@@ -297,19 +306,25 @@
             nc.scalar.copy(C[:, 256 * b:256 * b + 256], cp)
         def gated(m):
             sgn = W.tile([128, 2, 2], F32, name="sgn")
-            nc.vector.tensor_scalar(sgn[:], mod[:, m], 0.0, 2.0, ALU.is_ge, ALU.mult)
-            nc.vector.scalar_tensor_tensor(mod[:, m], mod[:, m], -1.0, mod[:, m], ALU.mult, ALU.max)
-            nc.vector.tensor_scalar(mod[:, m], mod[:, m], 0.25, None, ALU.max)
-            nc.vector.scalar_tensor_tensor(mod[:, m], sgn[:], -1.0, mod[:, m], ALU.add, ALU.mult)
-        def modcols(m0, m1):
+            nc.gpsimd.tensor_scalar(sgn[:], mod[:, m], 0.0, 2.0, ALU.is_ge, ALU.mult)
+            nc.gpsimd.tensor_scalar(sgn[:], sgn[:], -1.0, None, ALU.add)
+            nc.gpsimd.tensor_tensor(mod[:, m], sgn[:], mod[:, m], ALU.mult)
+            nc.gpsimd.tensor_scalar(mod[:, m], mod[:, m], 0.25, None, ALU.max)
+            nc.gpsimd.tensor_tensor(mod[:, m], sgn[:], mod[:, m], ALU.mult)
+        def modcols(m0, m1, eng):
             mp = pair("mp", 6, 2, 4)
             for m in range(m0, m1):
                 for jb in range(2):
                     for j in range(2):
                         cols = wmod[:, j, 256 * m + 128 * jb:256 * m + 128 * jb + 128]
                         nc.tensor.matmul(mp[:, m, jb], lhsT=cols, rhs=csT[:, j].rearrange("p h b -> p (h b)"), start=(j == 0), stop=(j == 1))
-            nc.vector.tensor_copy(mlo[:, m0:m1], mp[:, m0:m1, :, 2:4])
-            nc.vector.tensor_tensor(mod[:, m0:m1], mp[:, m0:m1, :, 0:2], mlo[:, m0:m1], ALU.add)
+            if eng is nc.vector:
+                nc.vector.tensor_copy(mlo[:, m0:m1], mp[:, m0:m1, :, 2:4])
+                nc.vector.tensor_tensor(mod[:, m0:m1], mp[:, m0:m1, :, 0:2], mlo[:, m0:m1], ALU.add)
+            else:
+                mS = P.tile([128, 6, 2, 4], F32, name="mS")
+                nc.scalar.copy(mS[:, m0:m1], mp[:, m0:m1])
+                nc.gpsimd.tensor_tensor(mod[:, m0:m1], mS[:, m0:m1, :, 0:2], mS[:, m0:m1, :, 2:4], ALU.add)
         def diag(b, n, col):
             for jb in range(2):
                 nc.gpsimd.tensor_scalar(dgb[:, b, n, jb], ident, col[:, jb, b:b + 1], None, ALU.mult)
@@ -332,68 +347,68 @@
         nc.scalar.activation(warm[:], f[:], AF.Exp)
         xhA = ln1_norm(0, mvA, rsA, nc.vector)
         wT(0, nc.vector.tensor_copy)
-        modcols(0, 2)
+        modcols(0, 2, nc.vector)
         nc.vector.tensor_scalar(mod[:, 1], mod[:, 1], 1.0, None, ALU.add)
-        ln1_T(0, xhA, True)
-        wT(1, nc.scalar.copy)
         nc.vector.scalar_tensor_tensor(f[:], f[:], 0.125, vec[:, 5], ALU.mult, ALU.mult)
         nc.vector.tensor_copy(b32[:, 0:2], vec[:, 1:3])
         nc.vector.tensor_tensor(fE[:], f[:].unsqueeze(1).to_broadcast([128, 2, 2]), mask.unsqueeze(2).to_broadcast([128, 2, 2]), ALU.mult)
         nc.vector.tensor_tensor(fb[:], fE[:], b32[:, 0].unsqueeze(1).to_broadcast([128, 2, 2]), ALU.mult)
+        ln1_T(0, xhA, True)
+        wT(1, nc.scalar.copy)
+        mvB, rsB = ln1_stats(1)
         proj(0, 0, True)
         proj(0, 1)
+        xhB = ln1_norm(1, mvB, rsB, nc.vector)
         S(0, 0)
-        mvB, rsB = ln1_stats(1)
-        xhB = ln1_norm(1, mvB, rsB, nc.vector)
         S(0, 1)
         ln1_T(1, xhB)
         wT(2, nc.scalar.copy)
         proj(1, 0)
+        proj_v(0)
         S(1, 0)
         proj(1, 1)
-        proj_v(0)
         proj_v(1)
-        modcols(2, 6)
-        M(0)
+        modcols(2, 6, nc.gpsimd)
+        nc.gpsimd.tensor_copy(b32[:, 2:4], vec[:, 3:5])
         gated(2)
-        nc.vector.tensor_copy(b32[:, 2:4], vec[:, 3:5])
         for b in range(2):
# # # # # # #
What to do:
For the word "name", please say how many lines in the entries hold it, with only the number as the reply.

Exercise response:
2